Title: Chronology of Deformation of Paleozoic and Tertiary Succession Near Railroad Valley, Nevada: ABSTRACT

Author(s): Anton D. Ptacek

Article Type: Meeting abstract

Abstract:

Principal structures occurring in the Paleozoic sedimentary section of the Horse Range are thrust faults (some placing older over younger rocks, but most placing younger over older), north-south-trending, asymmetrical, eastward-overturned folds, and high-angle faults. Pre-Oligocene deformation of these Paleozoic rocks is indicated by Oligocene volcanic rocks lying with angular unconformity on overturned Ordovician strata.

In the dissected pediments west of the Horse Range, a 10,000-foot-thick sedimentary and volcanic succession of Oligocene, Miocene, and Pliocene rocks crops out (Moores, 1965). The Miocene-Pliocene part of the section lies disconformably on Oligocene volcanic rocks and consists of an assemblage of terrestrial strata, including indurated ash beds, lacustrine limestone, and immature detrital deposits which contain angular Paleozoic carbonate and Oligocene volcanic clasts derived from adjacent ranges.

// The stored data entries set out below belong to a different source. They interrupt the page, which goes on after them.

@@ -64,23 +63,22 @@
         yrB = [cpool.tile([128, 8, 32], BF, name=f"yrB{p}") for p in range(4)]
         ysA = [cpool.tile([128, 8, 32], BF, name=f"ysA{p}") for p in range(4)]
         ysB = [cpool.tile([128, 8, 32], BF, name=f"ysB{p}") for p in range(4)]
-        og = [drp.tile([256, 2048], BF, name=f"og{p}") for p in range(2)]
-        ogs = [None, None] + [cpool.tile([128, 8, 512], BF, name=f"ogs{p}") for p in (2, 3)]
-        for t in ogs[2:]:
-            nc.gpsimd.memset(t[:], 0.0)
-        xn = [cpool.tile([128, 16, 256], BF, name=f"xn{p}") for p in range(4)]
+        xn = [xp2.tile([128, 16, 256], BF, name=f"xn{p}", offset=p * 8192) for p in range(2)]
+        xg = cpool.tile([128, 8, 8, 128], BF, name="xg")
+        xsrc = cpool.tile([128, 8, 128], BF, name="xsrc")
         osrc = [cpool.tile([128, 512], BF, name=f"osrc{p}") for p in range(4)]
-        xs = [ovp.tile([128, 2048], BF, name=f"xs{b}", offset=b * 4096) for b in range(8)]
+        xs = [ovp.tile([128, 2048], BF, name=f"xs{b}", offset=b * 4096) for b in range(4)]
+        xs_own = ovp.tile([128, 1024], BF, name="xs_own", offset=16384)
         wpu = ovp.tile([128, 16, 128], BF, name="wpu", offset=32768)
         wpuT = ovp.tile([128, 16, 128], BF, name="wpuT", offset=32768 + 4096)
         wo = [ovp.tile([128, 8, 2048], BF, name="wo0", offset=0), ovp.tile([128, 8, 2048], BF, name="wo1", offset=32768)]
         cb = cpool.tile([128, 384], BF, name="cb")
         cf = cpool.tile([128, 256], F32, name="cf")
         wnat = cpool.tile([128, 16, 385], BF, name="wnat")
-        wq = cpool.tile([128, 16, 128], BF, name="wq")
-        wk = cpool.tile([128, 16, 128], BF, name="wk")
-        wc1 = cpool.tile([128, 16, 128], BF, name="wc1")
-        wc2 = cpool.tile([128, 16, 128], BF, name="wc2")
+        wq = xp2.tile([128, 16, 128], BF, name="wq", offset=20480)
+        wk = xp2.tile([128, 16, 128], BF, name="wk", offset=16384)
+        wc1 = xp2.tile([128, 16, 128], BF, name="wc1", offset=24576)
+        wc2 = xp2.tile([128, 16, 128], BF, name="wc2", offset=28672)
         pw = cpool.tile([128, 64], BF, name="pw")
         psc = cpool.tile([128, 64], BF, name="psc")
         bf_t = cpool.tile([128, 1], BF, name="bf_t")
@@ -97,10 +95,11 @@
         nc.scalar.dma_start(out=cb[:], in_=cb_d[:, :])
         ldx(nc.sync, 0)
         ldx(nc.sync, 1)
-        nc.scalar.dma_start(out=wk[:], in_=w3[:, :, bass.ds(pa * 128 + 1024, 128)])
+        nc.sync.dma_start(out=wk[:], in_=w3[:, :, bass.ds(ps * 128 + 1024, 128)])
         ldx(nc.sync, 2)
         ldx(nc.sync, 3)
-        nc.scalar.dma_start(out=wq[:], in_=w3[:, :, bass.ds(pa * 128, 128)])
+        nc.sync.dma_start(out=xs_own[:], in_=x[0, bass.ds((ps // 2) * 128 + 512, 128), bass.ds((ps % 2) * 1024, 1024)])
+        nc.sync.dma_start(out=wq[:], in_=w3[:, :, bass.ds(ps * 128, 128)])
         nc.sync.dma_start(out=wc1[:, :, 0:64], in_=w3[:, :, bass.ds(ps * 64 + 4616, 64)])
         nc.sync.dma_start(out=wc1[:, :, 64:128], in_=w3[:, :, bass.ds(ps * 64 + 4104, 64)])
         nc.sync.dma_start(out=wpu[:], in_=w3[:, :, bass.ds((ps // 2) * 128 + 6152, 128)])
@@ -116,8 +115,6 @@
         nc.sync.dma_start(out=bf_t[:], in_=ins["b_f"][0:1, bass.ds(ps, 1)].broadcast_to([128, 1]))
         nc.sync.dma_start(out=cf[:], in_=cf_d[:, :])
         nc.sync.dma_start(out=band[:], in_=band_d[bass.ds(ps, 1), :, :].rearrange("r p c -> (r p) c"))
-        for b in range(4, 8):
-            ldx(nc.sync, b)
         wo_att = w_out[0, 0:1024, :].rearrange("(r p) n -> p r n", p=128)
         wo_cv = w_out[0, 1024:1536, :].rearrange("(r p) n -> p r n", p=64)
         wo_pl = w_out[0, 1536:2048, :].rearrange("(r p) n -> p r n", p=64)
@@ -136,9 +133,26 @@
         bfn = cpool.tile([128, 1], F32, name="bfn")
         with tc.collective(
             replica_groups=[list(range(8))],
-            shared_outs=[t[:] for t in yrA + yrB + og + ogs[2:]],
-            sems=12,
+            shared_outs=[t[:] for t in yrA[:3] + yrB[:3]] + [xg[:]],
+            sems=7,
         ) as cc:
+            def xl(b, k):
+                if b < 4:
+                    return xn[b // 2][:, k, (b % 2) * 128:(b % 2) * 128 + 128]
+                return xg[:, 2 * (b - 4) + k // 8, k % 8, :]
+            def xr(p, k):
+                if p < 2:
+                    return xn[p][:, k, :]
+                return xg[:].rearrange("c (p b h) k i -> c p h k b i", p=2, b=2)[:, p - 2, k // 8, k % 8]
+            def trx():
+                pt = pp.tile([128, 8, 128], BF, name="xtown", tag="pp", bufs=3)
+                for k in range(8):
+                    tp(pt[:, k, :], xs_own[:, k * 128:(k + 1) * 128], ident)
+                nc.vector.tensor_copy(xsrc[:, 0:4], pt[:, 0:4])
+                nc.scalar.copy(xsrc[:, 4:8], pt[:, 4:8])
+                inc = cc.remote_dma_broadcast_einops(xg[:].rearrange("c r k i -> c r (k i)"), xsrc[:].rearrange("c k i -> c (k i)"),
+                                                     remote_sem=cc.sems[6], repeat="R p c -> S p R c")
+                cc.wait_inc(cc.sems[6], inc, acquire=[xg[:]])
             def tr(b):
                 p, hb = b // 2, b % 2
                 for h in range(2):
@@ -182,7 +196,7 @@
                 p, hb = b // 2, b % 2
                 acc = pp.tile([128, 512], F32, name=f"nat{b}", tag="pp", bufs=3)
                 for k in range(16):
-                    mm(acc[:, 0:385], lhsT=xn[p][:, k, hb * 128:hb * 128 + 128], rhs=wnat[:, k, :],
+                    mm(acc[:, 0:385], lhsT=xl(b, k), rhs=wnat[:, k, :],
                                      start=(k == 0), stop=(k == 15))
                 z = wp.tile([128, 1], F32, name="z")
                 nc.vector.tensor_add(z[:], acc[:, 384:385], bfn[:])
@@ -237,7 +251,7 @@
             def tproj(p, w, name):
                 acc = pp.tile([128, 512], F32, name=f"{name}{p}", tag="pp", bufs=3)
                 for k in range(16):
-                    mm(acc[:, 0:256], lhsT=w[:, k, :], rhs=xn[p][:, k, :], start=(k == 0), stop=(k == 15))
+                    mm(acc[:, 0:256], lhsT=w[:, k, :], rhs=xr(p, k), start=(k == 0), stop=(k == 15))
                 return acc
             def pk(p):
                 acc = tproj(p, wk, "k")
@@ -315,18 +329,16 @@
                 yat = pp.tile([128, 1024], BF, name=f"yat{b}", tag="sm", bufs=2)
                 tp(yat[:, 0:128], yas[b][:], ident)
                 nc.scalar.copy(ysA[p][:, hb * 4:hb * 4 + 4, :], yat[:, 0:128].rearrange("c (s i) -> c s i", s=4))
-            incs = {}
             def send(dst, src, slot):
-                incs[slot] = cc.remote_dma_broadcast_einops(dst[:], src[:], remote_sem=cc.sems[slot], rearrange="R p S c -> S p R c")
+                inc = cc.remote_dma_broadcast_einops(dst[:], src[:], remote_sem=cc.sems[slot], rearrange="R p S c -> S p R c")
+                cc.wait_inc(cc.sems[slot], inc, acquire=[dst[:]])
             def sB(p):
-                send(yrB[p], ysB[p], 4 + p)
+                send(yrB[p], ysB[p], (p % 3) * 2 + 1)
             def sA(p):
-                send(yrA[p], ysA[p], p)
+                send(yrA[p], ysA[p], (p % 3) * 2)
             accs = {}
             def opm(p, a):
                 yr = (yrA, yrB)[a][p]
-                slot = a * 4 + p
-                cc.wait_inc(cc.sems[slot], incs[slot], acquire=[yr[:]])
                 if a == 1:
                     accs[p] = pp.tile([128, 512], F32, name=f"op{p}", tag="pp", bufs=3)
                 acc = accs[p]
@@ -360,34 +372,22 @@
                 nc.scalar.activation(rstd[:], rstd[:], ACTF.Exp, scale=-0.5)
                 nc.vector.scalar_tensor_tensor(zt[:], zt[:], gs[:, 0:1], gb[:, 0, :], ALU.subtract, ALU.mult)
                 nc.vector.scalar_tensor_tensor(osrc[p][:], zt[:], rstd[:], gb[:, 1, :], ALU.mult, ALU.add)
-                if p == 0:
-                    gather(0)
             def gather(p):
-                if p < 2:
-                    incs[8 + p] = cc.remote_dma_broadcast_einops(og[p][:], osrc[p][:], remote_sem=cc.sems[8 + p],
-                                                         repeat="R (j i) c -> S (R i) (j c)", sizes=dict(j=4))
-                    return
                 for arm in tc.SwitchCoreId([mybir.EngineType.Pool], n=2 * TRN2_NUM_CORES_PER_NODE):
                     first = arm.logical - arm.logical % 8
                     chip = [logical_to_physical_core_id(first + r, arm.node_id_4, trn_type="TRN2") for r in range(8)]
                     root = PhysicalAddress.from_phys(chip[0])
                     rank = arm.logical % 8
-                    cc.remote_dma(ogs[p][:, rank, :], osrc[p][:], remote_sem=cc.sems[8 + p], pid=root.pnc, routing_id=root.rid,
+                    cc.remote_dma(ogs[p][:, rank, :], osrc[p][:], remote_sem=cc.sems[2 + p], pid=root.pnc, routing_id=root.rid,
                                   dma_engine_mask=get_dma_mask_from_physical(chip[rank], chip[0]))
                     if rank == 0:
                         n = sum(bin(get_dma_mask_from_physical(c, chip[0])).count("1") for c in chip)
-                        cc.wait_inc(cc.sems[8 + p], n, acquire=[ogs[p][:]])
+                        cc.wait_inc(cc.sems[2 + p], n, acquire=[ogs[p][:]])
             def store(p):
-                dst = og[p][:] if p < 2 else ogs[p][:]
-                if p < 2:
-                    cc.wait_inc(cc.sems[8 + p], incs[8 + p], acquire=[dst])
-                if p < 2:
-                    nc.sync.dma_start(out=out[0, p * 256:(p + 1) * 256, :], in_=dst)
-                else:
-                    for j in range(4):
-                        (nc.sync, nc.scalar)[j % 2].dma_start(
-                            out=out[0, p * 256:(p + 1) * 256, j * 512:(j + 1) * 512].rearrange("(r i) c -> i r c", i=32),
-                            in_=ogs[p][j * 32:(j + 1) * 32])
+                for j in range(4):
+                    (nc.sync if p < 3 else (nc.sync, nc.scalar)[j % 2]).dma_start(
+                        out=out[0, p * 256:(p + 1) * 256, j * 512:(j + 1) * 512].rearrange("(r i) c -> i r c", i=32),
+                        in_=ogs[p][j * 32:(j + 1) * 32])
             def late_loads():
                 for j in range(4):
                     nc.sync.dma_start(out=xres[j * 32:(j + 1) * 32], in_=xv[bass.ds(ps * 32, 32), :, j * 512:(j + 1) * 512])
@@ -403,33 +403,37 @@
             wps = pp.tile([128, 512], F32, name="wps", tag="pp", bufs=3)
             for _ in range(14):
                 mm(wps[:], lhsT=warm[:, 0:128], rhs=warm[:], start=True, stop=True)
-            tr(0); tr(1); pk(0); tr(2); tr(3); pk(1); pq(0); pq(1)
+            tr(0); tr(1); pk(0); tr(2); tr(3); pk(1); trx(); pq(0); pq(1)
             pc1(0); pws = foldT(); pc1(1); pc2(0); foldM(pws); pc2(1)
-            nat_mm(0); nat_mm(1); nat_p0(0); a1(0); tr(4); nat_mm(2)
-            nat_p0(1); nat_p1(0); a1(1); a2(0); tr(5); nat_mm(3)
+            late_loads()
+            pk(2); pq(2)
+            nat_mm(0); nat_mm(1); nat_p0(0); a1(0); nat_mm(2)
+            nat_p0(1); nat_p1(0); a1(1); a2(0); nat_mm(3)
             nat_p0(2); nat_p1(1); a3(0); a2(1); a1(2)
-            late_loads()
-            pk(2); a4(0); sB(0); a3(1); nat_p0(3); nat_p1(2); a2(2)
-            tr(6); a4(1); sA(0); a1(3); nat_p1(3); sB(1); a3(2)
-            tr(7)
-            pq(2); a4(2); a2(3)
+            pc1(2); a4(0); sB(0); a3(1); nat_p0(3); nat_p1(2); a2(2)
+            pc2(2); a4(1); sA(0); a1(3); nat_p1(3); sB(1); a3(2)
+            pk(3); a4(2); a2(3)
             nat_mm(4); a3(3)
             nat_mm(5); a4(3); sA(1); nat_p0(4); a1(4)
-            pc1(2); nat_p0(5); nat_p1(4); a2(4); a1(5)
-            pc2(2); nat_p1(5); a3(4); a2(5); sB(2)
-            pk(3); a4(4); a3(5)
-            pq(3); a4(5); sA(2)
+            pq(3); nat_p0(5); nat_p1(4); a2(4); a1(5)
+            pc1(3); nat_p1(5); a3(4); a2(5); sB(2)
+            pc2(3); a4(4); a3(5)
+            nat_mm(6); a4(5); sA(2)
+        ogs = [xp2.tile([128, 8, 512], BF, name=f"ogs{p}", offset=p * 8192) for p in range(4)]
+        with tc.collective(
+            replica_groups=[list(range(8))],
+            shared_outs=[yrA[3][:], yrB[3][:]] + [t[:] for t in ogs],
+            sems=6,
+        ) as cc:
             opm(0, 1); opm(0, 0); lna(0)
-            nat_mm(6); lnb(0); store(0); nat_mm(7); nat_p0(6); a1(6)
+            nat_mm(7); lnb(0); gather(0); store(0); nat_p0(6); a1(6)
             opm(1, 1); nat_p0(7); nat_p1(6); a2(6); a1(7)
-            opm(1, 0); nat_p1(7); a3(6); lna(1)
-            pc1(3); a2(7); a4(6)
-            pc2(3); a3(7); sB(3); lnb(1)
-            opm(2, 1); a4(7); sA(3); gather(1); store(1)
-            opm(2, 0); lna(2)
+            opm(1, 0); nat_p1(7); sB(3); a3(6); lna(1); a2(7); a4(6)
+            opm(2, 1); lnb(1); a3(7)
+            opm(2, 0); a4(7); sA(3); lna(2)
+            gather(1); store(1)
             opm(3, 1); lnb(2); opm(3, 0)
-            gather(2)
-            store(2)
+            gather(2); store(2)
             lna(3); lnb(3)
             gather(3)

The general parallelism of the Paleozoic and Tertiary successions given as evidence for contemporaneous deformation (Moores, 1965) is expressed only in that they are in contact with one another for a distance of approximately 12 miles. There the parallelism ends. Folds and thrust faults in the Paleozoic rocks trend north-south, whereas folds within the Tertiary succession trend east-west and plunge steeply toward the west. These relations, together with the angular unconformity between the Oligocene volcanic rocks and Paleozoic rocks, temporally separate tectonic deformation of the Paleozoic and Tertiary successions.

Principal deformation of the Paleozoic succession at least preceded the Oligocene volcanic rocks, and may be as old as Pennsylvanian (Ptacek, 1963). Deformation of the Tertiary succession occurred, at least in part, after the Pliocene rocks were deposited, and probably during the Oligocene and Miocene, as is suggested by several unconformities reported in the Tertiary succession (Moores, 1965).

Some occurrences of Paleozoic rocks are in positions that suggest emplacement by gravity sliding during or after deposition of Tertiary rocks. These occurrences can be explained easily as gravity-slide blocks emplaced from adjacent ranges (e.g. Horse and Grant) as the ranges were uplifted along high-angle faults, but in no way imply that the principal deformation of the Paleozoic strata was contemporaneous with deformation of the Tertiary succession.